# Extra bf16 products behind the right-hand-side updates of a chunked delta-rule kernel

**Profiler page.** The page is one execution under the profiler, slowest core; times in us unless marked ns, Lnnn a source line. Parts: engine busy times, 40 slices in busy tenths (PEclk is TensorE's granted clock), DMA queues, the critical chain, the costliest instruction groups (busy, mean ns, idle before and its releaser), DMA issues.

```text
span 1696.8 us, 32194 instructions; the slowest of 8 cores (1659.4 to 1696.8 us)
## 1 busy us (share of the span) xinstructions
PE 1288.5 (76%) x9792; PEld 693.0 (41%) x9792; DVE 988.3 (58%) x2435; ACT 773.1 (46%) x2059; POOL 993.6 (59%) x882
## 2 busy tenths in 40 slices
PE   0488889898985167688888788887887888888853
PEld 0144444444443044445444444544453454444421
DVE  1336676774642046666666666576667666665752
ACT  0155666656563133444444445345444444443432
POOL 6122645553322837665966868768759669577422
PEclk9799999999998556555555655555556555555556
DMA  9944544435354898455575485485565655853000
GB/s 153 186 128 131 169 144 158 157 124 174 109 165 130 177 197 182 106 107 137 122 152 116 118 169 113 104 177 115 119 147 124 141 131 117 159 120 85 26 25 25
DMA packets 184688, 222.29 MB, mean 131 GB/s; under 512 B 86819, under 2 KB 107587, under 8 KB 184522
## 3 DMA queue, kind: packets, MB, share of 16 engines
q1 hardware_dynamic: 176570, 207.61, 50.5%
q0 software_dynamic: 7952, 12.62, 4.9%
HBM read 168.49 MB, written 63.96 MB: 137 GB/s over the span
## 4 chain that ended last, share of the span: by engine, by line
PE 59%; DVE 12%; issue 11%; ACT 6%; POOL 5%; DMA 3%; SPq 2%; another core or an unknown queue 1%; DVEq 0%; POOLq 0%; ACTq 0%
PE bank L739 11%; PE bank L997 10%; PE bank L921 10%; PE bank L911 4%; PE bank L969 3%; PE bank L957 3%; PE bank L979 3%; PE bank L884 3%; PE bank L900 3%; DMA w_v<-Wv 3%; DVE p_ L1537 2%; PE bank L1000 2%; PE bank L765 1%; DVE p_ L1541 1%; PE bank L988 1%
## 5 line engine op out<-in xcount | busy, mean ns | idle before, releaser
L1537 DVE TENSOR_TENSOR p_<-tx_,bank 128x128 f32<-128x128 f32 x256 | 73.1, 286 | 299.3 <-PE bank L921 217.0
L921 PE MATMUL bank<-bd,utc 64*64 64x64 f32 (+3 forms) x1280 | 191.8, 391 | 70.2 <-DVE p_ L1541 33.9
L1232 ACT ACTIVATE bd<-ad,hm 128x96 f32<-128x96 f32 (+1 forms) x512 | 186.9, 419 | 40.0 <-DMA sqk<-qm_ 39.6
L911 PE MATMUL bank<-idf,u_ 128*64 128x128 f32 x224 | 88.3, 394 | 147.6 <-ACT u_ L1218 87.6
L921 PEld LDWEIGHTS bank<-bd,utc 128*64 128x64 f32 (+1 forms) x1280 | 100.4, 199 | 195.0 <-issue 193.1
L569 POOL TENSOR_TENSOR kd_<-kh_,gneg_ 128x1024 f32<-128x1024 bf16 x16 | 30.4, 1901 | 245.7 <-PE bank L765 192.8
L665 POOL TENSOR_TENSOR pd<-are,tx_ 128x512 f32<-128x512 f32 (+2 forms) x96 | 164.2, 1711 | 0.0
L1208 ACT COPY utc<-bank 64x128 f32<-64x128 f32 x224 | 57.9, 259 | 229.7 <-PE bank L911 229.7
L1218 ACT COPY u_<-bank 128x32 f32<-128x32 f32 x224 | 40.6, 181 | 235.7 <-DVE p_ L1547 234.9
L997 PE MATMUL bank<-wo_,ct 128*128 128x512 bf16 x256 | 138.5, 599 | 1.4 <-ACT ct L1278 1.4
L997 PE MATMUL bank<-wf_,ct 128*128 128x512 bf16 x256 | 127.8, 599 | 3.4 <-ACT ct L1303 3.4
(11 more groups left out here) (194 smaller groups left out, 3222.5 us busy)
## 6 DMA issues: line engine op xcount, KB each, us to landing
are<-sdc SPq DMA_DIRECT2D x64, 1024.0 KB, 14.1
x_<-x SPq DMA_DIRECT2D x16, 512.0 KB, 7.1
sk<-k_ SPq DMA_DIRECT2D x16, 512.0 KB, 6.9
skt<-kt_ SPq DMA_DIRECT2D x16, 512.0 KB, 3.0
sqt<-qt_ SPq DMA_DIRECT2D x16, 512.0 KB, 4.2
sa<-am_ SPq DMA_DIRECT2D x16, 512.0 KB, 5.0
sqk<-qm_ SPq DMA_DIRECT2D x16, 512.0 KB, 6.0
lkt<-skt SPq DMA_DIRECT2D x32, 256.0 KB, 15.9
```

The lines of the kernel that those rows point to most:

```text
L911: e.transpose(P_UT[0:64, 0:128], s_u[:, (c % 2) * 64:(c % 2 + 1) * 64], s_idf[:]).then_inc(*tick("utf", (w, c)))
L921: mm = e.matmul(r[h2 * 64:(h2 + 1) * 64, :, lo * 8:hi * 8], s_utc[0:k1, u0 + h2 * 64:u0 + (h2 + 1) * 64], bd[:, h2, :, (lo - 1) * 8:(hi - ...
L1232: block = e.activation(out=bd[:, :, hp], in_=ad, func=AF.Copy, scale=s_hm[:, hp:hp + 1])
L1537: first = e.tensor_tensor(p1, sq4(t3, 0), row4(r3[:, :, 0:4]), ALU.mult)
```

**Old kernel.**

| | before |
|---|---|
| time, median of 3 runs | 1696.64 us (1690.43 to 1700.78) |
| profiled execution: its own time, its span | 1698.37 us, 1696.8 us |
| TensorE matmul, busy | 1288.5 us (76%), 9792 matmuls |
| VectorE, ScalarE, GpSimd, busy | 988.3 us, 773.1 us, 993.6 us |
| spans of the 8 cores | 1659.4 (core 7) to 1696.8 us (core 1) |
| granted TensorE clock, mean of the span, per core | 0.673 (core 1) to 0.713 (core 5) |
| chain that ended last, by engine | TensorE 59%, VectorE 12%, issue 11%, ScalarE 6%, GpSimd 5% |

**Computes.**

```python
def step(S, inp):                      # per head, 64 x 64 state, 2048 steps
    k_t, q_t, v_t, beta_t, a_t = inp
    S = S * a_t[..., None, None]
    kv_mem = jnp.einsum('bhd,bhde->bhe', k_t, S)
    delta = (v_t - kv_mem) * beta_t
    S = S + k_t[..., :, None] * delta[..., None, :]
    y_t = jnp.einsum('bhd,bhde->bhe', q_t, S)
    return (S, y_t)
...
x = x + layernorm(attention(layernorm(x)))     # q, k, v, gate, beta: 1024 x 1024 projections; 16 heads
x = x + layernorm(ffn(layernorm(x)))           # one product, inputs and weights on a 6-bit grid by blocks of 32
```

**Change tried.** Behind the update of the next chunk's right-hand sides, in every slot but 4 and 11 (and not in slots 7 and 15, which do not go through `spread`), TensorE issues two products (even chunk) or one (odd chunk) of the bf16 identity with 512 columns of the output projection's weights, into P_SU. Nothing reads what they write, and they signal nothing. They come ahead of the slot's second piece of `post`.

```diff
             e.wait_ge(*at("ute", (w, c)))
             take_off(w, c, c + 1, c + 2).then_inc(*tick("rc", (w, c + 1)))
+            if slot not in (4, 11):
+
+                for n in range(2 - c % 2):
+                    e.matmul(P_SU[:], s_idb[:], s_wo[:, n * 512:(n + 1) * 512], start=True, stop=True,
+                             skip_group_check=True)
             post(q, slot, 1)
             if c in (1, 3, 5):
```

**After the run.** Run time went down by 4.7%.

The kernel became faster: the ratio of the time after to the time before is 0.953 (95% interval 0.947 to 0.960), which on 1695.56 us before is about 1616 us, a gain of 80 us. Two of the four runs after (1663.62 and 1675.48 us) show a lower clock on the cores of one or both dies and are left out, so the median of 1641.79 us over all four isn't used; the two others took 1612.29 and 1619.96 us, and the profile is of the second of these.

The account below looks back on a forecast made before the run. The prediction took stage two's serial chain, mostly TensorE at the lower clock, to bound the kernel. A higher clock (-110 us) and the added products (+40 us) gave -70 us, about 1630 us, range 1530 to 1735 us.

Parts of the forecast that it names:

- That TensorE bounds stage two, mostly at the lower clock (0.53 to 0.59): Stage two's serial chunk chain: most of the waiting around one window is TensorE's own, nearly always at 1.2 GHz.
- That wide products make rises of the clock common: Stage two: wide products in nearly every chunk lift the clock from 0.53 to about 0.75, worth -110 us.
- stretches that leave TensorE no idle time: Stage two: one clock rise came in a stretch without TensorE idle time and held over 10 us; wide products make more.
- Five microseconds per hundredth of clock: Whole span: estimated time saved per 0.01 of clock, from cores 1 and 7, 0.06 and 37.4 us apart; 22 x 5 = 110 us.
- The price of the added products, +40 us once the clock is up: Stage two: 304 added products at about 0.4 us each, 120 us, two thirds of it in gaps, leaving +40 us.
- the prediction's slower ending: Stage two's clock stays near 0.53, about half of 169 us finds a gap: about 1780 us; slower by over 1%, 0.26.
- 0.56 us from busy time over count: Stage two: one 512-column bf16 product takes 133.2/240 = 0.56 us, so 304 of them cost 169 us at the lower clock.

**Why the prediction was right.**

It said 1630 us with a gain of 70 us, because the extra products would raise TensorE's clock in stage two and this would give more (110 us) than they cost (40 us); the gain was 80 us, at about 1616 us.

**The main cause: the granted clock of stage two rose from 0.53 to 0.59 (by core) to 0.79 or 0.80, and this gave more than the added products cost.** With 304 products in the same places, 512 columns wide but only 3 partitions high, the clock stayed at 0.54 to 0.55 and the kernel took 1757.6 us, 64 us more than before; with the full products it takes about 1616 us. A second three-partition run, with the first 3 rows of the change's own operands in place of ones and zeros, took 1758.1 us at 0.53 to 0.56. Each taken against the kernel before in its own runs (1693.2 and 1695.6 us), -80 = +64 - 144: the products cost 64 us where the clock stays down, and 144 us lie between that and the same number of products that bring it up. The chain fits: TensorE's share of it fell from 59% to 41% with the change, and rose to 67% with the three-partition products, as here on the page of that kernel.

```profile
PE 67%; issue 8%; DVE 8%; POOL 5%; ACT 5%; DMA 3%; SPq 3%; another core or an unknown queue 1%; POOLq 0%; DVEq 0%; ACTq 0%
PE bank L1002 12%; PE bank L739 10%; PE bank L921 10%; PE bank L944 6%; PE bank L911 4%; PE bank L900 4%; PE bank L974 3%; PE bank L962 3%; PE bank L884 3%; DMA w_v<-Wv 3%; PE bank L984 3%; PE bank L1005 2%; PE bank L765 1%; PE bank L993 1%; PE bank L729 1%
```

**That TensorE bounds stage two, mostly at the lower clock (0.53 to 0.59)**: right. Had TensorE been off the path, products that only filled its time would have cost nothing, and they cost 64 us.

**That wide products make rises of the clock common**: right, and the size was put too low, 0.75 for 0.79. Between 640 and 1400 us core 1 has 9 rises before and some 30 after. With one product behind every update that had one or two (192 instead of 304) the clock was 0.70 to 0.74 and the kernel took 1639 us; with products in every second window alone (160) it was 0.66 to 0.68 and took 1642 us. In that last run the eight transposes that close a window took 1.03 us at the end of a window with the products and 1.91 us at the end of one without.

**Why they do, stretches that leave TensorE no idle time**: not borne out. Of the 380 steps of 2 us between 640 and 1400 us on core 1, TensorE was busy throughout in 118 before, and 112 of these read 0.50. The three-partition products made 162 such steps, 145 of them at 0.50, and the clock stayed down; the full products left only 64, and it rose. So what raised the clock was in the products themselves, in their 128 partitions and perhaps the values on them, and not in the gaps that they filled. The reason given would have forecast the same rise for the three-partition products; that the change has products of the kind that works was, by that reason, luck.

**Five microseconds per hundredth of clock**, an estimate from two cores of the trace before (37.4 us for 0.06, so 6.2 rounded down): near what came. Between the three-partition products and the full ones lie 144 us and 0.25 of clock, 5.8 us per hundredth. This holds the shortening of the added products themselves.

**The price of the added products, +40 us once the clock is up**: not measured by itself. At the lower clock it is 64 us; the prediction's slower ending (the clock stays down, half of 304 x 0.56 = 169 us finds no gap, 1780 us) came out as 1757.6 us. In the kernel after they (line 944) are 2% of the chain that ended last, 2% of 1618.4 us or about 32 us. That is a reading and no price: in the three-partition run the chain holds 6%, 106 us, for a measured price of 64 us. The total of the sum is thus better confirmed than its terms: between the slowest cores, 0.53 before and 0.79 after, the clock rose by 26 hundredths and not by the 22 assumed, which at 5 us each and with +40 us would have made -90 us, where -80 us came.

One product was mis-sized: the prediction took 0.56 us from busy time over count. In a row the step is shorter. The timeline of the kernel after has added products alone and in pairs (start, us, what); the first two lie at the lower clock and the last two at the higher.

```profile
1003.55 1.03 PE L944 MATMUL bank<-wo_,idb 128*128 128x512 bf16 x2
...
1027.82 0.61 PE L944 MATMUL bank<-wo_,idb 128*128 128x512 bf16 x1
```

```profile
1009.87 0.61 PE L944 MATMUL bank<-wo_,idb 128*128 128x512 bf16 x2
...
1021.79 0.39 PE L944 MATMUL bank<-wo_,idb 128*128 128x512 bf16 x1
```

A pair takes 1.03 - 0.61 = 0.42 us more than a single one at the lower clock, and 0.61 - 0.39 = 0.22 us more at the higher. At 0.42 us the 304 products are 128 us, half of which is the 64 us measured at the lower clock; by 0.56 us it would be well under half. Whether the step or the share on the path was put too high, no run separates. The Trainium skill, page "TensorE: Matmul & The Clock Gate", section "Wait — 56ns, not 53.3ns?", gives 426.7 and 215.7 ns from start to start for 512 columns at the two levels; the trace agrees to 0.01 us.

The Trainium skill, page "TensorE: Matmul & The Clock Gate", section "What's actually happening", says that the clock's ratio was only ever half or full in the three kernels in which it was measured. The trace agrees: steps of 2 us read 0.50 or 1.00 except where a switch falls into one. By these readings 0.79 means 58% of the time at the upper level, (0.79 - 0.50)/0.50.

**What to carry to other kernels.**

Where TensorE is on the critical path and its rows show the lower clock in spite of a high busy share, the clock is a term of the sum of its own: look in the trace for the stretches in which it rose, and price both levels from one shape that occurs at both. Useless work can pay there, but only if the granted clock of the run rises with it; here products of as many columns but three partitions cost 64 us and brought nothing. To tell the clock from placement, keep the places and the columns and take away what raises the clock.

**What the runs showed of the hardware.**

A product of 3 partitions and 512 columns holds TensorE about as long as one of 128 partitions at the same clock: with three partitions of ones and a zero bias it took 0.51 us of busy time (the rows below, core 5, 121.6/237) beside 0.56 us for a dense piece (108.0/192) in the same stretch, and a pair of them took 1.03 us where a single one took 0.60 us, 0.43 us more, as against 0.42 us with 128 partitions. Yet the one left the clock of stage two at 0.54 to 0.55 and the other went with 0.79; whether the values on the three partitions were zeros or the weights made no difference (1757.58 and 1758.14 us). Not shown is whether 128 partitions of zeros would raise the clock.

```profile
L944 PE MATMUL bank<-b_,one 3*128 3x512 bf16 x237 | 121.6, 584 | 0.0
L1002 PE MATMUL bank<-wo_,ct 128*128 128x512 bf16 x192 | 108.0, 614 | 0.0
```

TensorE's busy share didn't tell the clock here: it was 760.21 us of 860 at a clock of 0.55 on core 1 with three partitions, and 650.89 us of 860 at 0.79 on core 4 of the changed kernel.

+-------+

▸ **What the exercise asks**
The exact lines of the material above starting at the one that contains "The account below" and ending at the one that contains "- That wide" are what to retype; leave out everything else.

▸ **Reply to the task**
The account below looks back on a forecast made before the run. The prediction took stage two's serial chain, mostly TensorE at the lower clock, to bound the kernel. A higher clock (-110 us) and the added products (+40 us) gave -70 us, about 1630 us, range 1530 to 1735 us.

Parts of the forecast that it names:

- That TensorE bounds stage two, mostly at the lower clock (0.53 to 0.59): Stage two's serial chunk chain: most of the waiting around one window is TensorE's own, nearly always at 1.2 GHz.
- That wide products make rises of the clock common: Stage two: wide products in nearly every chunk lift the clock from 0.53 to about 0.75, worth -110 us.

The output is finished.